La de ayer fue grande y fue una de esas. Ver a la jurista de gigantesca trayectoria, doña Elizabeth Odio, por citar un ejemplo, con su silla de ruedas y un rostro refulgente, encantado de ver el apoyo popular, me lo dijo en el momento: estábamos frente a una concentración de gente buena, realmente patriota y comprometida con la democracia. Sonrisas iban y venían, no gritos y manifestaciones de odio con insultos y acusaciones como se ven en las manifestaciones chavistas de manera regular.
Algunos incluso llegaron incrédulos y otros terminaron la noche cantando y bailando en la Plaza de la Democracia, cuando ya los mayores se habían ido a descansar de aquella jornada patriótica que sin duda les hinchó el pecho de orgullo. “Hoy es un buen día para volver a creer en Costa Rica”, dijo alguien por ahí. Pensé lo mismo.
También se debe destacar a periodistas que, con clara inclinación hacia el chavismo, reconocieron el agrado por la educación y respeto que recibieron de los presentes, con una reiterada y desagradable excepción*. La cortesía y buena educación fueron la regla en esta enorme manifestación, a pesar de algunas provocaciones insignificantes y, ante todo, se demostró que la gente que defiende la democracia es gente sana mental y emocionalmente. Aunque no se puede negar que ante un arrogante machista siempre habrá jóvenes que reaccionen indignados.
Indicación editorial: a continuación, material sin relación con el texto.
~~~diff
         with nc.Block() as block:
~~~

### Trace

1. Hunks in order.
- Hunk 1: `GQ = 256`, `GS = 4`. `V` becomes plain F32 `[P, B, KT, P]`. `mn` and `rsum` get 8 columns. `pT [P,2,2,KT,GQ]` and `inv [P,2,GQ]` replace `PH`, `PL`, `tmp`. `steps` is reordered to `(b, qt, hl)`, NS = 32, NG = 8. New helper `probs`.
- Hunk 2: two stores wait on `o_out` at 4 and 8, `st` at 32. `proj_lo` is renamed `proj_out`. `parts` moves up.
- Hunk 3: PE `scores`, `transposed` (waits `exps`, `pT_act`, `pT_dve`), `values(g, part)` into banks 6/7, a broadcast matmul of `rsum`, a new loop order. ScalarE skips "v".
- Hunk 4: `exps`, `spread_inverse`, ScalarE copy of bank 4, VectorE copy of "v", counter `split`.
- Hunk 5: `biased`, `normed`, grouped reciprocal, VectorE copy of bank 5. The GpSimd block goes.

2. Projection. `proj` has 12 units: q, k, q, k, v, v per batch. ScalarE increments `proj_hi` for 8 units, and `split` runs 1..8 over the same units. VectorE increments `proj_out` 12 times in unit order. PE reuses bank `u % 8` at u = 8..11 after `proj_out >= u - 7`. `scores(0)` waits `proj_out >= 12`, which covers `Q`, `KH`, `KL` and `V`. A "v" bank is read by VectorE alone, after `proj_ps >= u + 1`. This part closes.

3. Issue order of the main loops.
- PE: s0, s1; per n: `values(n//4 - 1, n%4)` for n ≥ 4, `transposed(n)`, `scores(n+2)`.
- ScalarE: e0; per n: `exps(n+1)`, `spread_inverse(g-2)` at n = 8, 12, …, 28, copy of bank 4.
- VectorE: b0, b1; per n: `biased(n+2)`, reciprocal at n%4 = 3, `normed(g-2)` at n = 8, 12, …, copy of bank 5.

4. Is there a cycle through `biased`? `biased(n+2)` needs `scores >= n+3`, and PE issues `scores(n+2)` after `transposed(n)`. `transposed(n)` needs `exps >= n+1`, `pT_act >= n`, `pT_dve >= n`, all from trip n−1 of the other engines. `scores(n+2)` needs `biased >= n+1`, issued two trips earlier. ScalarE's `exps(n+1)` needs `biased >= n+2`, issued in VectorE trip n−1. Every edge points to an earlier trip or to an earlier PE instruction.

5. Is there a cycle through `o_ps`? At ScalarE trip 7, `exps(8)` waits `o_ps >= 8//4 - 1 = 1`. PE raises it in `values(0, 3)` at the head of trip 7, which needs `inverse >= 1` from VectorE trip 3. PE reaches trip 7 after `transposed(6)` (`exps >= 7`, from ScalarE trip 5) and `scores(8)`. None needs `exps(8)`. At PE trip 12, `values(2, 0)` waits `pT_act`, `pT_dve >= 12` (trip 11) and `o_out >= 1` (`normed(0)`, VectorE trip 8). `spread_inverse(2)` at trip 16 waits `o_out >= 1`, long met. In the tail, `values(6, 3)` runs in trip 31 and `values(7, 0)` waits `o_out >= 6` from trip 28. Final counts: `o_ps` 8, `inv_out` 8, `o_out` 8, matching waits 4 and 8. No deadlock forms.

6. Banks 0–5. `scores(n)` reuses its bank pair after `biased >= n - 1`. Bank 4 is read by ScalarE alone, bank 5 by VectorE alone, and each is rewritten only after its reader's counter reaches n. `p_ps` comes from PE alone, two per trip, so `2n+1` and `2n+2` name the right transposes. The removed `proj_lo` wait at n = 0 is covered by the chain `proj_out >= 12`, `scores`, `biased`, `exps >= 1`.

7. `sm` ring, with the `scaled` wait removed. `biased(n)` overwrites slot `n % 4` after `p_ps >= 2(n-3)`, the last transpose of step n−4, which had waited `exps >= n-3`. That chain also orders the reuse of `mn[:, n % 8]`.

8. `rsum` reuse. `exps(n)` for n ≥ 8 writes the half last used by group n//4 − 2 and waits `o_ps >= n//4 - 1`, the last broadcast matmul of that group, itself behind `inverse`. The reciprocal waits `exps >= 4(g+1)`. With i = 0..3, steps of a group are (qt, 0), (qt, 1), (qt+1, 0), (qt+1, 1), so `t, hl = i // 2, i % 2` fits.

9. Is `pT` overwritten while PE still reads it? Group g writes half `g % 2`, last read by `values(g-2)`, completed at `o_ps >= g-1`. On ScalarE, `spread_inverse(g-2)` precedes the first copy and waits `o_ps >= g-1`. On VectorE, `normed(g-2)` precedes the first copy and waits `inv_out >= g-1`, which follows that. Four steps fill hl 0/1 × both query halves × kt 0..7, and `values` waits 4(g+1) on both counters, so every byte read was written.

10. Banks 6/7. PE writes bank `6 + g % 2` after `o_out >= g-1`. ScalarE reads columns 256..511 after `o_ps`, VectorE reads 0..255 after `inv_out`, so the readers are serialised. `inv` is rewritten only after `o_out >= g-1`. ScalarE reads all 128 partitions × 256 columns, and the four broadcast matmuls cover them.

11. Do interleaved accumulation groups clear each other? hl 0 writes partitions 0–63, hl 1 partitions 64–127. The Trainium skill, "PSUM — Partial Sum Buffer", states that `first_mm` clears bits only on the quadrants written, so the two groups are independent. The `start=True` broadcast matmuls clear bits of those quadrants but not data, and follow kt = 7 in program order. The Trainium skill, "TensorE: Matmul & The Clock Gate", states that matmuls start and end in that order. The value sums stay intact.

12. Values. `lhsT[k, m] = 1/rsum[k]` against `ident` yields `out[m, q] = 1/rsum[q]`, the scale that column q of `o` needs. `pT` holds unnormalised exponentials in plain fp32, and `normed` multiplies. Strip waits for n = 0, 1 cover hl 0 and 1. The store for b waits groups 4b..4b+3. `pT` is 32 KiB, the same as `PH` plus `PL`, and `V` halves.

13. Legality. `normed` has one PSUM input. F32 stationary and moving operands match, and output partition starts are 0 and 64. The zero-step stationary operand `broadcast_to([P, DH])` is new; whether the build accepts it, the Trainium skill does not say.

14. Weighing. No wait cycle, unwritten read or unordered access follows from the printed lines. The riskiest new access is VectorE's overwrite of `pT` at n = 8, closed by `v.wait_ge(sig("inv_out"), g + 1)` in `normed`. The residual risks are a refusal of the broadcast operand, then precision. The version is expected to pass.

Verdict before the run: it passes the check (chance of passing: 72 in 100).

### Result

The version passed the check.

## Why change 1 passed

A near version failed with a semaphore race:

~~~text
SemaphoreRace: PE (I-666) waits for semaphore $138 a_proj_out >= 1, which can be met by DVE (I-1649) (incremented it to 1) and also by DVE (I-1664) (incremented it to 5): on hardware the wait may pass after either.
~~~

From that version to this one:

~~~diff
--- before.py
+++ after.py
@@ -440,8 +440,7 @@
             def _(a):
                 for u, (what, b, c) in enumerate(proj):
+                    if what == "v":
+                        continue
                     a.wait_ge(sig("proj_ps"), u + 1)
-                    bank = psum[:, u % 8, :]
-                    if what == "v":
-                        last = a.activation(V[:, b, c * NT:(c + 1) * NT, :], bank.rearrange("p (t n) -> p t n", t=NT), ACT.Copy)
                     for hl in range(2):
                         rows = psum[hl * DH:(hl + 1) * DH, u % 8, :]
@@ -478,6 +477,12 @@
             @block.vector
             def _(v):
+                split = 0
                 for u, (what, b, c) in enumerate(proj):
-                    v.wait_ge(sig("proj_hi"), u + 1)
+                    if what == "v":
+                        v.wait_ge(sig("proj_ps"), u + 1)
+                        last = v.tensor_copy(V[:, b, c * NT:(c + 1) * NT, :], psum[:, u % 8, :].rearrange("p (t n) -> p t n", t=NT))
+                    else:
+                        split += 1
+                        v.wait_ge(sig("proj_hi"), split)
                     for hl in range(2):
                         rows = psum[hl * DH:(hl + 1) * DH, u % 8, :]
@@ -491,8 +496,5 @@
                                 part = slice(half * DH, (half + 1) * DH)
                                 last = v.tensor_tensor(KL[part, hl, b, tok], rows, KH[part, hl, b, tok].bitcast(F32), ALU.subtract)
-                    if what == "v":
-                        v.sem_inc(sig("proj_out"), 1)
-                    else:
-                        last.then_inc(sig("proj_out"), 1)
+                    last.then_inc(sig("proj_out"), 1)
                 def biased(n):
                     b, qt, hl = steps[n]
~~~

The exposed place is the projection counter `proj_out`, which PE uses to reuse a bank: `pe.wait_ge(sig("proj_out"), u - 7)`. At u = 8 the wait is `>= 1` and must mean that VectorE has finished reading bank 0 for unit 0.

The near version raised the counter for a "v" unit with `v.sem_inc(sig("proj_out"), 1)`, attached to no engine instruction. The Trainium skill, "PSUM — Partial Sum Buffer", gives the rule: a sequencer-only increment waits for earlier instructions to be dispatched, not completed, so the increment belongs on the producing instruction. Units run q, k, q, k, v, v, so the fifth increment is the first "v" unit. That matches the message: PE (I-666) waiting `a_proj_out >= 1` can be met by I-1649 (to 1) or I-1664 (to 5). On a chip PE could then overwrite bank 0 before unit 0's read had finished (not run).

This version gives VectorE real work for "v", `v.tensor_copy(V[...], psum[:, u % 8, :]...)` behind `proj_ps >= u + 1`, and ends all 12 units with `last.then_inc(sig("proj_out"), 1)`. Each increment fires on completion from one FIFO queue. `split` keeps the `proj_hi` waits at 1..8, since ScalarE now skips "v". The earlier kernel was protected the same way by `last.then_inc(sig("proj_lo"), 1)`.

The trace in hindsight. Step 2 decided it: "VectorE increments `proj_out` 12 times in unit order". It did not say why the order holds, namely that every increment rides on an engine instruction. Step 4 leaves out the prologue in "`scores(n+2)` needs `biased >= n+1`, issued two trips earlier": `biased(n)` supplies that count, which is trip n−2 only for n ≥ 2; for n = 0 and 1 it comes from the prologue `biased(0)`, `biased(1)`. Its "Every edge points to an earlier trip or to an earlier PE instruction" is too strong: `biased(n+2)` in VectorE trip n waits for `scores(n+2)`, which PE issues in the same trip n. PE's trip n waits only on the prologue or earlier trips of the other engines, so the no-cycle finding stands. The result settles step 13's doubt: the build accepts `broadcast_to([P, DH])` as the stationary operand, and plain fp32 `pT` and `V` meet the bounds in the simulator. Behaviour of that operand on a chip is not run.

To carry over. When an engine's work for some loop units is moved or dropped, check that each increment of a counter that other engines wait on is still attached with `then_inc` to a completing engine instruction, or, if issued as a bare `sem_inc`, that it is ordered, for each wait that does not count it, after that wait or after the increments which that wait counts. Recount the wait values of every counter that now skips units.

Y algunos dirán: ¿qué se logra con este plantón por la democracia y de apoyo al Poder Judicial? Algo realmente poderoso: el Poder Judicial se siente ahora legitimado, validado y apoyado para actuar como le corresponde con base en la Ley y su independencia.
Ayer, en todas las comunidades, en la Plaza de la Democracia e incluso en un plantón virtual que se realizó para personas fuera del país o de zona alejadas, se le dijo al Poder Judicial “aquí estamos para apoyar su trabajo, no venimos a imponerles magistrados, venimos a respetar su independencia”. Y eso tendrá consecuencias en favor de la democracia y contra el ataque reiterado del chavismo en su ruta hacia la dictadura.
En conclusión, estuvimos frente al verdadero espíritu patriótico del costarricense, esa emoción que nos embarga cuando sabemos que las personas se están manifestando por un bien mayor, un bien para la colectividad y no solamente para los intereses personales y egoístas, ese tipo de intereses que normalmente cosecha el odio o, mejor dicho, que el odio intenta validar.
Fue un triunfo por la democracia, la independencia de poderes y estado social de derecho, pero fue ante un triunfo de la gente digna, decente y comprometida con la Patria real que nos forjaron nuestros abuelos y, hoy, todavía vive en nuestros corazones y en nuestra mente, no la patria minúscula del odio, la violencia, el ataque, la mentira y la farsa de un grupo que busca aprovecharse de la molestia popular.
*Sin incidentes, excepto por un atorrante chavista que se dice periodista y anda instigando e insultando en las manifestaciones opuestas e incluso pregunta en los programas de propaganda de los miércoles o en giras del Gobierno (las personas decentes saben quién es y cuál es su vulgar lenguaje, amigo de la ministra del Miccit, Paula Bogantes, así como de la presidenta Laura Fernández, según manifestaciones que han sido públicas).